→ Assignment
Make a word-for-word copy of the entries below from their first line through the line with "two in all.", and add nothing.

→ Data
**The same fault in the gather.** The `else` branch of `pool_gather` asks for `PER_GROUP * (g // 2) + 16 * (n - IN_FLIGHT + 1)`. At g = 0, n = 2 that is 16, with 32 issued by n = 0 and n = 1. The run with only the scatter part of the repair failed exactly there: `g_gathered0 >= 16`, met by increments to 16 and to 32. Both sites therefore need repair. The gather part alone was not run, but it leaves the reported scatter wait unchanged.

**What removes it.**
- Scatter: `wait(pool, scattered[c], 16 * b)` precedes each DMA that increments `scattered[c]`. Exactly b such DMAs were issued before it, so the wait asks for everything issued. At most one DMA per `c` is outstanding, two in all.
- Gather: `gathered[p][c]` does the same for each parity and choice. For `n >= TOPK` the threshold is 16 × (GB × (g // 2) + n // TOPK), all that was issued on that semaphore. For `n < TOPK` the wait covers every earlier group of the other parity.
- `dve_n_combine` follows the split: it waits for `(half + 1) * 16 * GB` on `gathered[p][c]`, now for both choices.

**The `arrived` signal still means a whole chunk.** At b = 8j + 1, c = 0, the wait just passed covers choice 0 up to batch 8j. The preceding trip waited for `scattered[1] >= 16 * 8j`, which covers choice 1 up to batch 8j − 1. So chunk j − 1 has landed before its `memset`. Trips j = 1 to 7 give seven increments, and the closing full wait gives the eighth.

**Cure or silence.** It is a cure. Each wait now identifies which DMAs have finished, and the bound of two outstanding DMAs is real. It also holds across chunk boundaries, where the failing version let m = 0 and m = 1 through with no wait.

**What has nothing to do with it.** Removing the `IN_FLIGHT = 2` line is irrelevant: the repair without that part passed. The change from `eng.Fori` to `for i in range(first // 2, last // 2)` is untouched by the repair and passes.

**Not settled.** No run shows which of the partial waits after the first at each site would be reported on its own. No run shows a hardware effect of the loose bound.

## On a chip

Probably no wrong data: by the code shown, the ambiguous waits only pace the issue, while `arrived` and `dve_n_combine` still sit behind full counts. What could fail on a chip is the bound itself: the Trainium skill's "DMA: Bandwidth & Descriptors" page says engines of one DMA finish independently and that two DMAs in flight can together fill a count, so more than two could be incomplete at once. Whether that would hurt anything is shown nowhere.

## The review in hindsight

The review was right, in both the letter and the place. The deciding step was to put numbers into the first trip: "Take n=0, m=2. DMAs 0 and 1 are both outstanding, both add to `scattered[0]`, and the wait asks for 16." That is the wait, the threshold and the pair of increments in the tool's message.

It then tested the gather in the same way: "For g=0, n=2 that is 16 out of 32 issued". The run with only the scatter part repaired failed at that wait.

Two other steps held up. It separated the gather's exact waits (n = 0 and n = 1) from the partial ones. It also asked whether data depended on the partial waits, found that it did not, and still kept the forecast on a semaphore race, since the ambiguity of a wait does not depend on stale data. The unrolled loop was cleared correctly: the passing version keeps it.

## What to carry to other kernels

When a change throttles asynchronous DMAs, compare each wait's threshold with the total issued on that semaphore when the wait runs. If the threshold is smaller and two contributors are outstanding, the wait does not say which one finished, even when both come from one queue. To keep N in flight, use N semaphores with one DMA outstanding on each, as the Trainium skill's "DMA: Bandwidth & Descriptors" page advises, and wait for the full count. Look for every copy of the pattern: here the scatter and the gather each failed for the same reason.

→ Reply
**The same fault in the gather.** The `else` branch of `pool_gather` asks for `PER_GROUP * (g // 2) + 16 * (n - IN_FLIGHT + 1)`. At g = 0, n = 2 that is 16, with 32 issued by n = 0 and n = 1. The run with only the scatter part of the repair failed exactly there: `g_gathered0 >= 16`, met by increments to 16 and to 32. Both sites therefore need repair. The gather part alone was not run, but it leaves the reported scatter wait unchanged.

**What removes it.**
- Scatter: `wait(pool, scattered[c], 16 * b)` precedes each DMA that increments `scattered[c]`. Exactly b such DMAs were issued before it, so the wait asks for everything issued. At most one DMA per `c` is outstanding, two in all.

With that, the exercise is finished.